【今週の秘蔵フォト】切ないまでの美しさで日本映画界を代表するスターだったのが、大原麗子だ。多くの映画やドラマも忘れがたいが、1980年のサントリーレッドCMのセリフ「すこし愛して、ながーく愛して」は流行語にもなるほど人気を呼び、実に10年間も放送された。
64年のNHKドラマ「幸福試験」でデビューすると、翌年には東映に入社。
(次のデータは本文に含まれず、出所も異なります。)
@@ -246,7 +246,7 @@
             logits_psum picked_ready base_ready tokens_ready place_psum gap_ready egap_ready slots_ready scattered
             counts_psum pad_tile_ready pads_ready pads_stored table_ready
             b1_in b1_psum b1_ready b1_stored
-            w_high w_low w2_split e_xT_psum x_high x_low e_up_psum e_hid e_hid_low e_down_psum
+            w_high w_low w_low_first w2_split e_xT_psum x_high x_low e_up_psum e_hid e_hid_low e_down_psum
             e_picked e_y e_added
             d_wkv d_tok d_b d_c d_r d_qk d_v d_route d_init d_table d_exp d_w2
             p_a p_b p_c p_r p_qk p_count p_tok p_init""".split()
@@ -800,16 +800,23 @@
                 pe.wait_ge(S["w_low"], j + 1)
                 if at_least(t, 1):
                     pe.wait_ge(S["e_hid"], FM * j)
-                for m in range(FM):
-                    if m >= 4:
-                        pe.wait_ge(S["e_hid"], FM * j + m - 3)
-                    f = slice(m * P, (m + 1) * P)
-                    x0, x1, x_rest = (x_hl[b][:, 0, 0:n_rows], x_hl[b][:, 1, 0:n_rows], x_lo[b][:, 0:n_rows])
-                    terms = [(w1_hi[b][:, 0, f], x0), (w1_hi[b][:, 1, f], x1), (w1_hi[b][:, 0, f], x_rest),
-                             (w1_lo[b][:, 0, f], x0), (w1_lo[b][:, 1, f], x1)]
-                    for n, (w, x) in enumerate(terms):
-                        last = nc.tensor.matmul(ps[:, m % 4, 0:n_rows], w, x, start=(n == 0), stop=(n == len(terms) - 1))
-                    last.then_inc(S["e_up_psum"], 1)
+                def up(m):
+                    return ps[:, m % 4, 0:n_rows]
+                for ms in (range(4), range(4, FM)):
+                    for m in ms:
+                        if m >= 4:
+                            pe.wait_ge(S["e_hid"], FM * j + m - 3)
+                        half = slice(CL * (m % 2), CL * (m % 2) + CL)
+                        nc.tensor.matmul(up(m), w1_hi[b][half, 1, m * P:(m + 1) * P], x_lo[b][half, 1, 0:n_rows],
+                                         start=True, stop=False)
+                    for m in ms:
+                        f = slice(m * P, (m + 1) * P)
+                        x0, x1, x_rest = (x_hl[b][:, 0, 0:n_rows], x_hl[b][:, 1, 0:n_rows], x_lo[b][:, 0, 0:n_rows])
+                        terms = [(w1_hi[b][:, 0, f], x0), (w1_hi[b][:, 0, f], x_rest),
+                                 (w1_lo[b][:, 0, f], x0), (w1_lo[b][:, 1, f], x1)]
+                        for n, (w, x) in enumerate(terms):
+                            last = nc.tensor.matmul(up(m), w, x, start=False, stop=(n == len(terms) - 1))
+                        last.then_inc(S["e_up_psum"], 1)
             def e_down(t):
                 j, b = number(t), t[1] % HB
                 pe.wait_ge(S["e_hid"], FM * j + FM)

高倉健の「網走番外地」シリーズなどで一気にトップ女優となった。人気絶頂期の75年にギラン・バレー症候群を発症したが、約2か月間の入院後に見事に復帰。76年3月6日付本紙では復活を果たした大原のインタビューを掲載。病後とは思えない美しい写真が紙面を飾っている。
「8キロも太っちゃって。顔もこんなにまんまるになっちゃった。17、18歳の女学生に間違えられるのよ。和服ばかり着ようかしら」と笑顔を見せた。復帰第1作は4月からのNET(当時)名作劇場「絣の花」に決まっていた。大原は「ファンの方から手紙や千羽鶴をたくさんいただきました。読んでワアワア泣きました。こんなにもファンの方が…と。ですからいい仕事をすることが私のできるお返しです。女優ですもの。私は」と語る横顔には固い決意がにじみ出ていた。
その後は快調に多くの映画、ドラマに出演。NHK大河ドラマは6回を数え、主役を演じた89年「春日局」は歴代3位の視聴率を記録した。もはやこの時点では押しも押されもせぬ大女優となっていた。
私生活では2度の結婚と離婚(渡瀬恒彦、森進一)を経験したが、2009年8月に自宅で亡くなっているところを親族らに発見されるという孤独な最期を遂げた。62歳の若さだった。
高倉健演じる昔の恋人に思いを残しながら孤独のまま亡くなってしまう薄幸の美女を演じた名作「居酒屋兆次」(83年、東宝)のエンディングを思い出し、涙を落としたファンも多かったのではないか。しかし作品に残された美しさは、永遠に色あせない。万人に長く愛され続けるだろう。(敬称略)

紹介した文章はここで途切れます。